* What the exercise asks:
Every record is to be restated exactly, with nothing left out.

* Records for the task:
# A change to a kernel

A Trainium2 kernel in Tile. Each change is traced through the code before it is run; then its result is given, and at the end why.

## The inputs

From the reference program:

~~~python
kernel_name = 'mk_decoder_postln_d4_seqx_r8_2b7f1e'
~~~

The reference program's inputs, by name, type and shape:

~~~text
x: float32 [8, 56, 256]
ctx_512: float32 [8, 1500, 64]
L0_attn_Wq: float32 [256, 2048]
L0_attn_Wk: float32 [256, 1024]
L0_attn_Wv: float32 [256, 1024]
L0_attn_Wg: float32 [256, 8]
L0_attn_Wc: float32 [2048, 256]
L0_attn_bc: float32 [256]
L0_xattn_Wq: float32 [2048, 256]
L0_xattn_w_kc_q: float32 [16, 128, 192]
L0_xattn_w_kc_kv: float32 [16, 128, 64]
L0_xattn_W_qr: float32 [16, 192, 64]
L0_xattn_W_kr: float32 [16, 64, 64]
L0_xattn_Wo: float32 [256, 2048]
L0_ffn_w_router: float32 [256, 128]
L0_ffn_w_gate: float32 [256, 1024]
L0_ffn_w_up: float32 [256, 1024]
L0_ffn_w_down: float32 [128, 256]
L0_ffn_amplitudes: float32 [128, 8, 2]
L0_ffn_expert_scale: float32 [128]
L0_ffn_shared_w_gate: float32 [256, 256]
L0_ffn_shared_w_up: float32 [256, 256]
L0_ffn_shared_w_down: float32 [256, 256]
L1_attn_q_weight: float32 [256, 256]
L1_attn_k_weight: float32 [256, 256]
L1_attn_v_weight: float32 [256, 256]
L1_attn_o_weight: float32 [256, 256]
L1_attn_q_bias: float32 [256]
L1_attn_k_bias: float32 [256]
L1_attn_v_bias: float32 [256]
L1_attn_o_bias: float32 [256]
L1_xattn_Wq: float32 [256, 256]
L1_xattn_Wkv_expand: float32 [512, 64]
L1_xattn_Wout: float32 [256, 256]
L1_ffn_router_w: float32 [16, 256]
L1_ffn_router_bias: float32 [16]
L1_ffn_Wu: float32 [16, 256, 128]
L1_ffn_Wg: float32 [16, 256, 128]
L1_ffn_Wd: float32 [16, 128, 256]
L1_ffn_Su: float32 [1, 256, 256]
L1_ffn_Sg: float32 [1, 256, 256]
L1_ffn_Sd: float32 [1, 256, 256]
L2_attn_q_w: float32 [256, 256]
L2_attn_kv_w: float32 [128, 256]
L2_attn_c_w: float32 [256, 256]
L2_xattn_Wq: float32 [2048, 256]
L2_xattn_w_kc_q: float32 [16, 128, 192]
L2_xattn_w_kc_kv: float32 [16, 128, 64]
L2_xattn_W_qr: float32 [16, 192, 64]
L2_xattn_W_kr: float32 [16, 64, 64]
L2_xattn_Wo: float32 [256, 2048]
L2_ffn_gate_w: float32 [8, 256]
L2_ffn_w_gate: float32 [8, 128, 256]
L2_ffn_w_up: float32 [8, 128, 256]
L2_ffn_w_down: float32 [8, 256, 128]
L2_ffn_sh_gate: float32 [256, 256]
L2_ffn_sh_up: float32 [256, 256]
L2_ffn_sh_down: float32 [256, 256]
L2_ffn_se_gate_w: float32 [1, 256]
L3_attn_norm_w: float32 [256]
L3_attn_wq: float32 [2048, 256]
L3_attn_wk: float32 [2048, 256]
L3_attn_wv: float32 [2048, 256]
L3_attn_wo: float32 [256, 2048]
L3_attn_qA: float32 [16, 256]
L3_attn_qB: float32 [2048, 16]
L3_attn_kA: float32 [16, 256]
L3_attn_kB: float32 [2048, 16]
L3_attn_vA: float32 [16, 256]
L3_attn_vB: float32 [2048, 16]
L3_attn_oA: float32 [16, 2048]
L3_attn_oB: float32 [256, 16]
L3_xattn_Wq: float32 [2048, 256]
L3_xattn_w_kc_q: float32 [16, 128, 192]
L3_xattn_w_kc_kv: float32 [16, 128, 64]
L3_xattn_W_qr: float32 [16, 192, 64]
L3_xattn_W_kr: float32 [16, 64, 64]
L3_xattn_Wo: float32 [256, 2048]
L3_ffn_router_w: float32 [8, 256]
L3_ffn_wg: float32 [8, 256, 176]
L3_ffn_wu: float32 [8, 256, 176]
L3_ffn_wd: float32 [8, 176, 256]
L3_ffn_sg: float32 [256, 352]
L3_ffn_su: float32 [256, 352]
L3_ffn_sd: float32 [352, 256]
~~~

* Reply:
# A change to a kernel

A Trainium2 kernel in Tile. Each change is traced through the code before it is run; then its result is given, and at the end why.

## The inputs

From the reference program:

~~~python
kernel_name = 'mk_decoder_postln_d4_seqx_r8_2b7f1e'
~~~

The reference program's inputs, by name, type and shape:

~~~text
x: float32 [8, 56, 256]
ctx_512: float32 [8, 1500, 64]
L0_attn_Wq: float32 [256, 2048]
L0_attn_Wk: float32 [256, 1024]
L0_attn_Wv: float32 [256, 1024]
L0_attn_Wg: float32 [256, 8]
L0_attn_Wc: float32 [2048, 256]
L0_attn_bc: float32 [256]
L0_xattn_Wq: float32 [2048, 256]
L0_xattn_w_kc_q: float32 [16, 128, 192]
L0_xattn_w_kc_kv: float32 [16, 128, 64]
L0_xattn_W_qr: float32 [16, 192, 64]
L0_xattn_W_kr: float32 [16, 64, 64]
L0_xattn_Wo: float32 [256, 2048]
L0_ffn_w_router: float32 [256, 128]
L0_ffn_w_gate: float32 [256, 1024]
L0_ffn_w_up: float32 [256, 1024]
L0_ffn_w_down: float32 [128, 256]
L0_ffn_amplitudes: float32 [128, 8, 2]
L0_ffn_expert_scale: float32 [128]
L0_ffn_shared_w_gate: float32 [256, 256]
L0_ffn_shared_w_up: float32 [256, 256]
L0_ffn_shared_w_down: float32 [256, 256]
L1_attn_q_weight: float32 [256, 256]
L1_attn_k_weight: float32 [256, 256]
L1_attn_v_weight: float32 [256, 256]
L1_attn_o_weight: float32 [256, 256]
L1_attn_q_bias: float32 [256]
L1_attn_k_bias: float32 [256]
L1_attn_v_bias: float32 [256]
L1_attn_o_bias: float32 [256]
L1_xattn_Wq: float32 [256, 256]
L1_xattn_Wkv_expand: float32 [512, 64]
L1_xattn_Wout: float32 [256, 256]
L1_ffn_router_w: float32 [16, 256]
L1_ffn_router_bias: float32 [16]
L1_ffn_Wu: float32 [16, 256, 128]
L1_ffn_Wg: float32 [16, 256, 128]
L1_ffn_Wd: float32 [16, 128, 256]
L1_ffn_Su: float32 [1, 256, 256]
L1_ffn_Sg: float32 [1, 256, 256]
L1_ffn_Sd: float32 [1, 256, 256]
L2_attn_q_w: float32 [256, 256]
L2_attn_kv_w: float32 [128, 256]
L2_attn_c_w: float32 [256, 256]
L2_xattn_Wq: float32 [2048, 256]
L2_xattn_w_kc_q: float32 [16, 128, 192]
L2_xattn_w_kc_kv: float32 [16, 128, 64]
L2_xattn_W_qr: float32 [16, 192, 64]
L2_xattn_W_kr: float32 [16, 64, 64]
L2_xattn_Wo: float32 [256, 2048]
L2_ffn_gate_w: float32 [8, 256]
L2_ffn_w_gate: float32 [8, 128, 256]
L2_ffn_w_up: float32 [8, 128, 256]
L2_ffn_w_down: float32 [8, 256, 128]
L2_ffn_sh_gate: float32 [256, 256]
L2_ffn_sh_up: float32 [256, 256]
L2_ffn_sh_down: float32 [256, 256]
L2_ffn_se_gate_w: float32 [1, 256]
L3_attn_norm_w: float32 [256]
L3_attn_wq: float32 [2048, 256]
L3_attn_wk: float32 [2048, 256]
L3_attn_wv: float32 [2048, 256]
L3_attn_wo: float32 [256, 2048]
L3_attn_qA: float32 [16, 256]
L3_attn_qB: float32 [2048, 16]
L3_attn_kA: float32 [16, 256]
L3_attn_kB: float32 [2048, 16]
L3_attn_vA: float32 [16, 256]
L3_attn_vB: float32 [2048, 16]
L3_attn_oA: float32 [16, 2048]
L3_attn_oB: float32 [256, 16]
L3_xattn_Wq: float32 [2048, 256]
L3_xattn_w_kc_q: float32 [16, 128, 192]
L3_xattn_w_kc_kv: float32 [16, 128, 64]
L3_xattn_W_qr: float32 [16, 192, 64]
L3_xattn_W_kr: float32 [16, 64, 64]
L3_xattn_Wo: float32 [256, 2048]
L3_ffn_router_w: float32 [8, 256]
L3_ffn_wg: float32 [8, 256, 176]
L3_ffn_wu: float32 [8, 256, 176]
L3_ffn_wd: float32 [8, 176, 256]
L3_ffn_sg: float32 [256, 352]
L3_ffn_su: float32 [256, 352]
L3_ffn_sd: float32 [352, 256]
~~~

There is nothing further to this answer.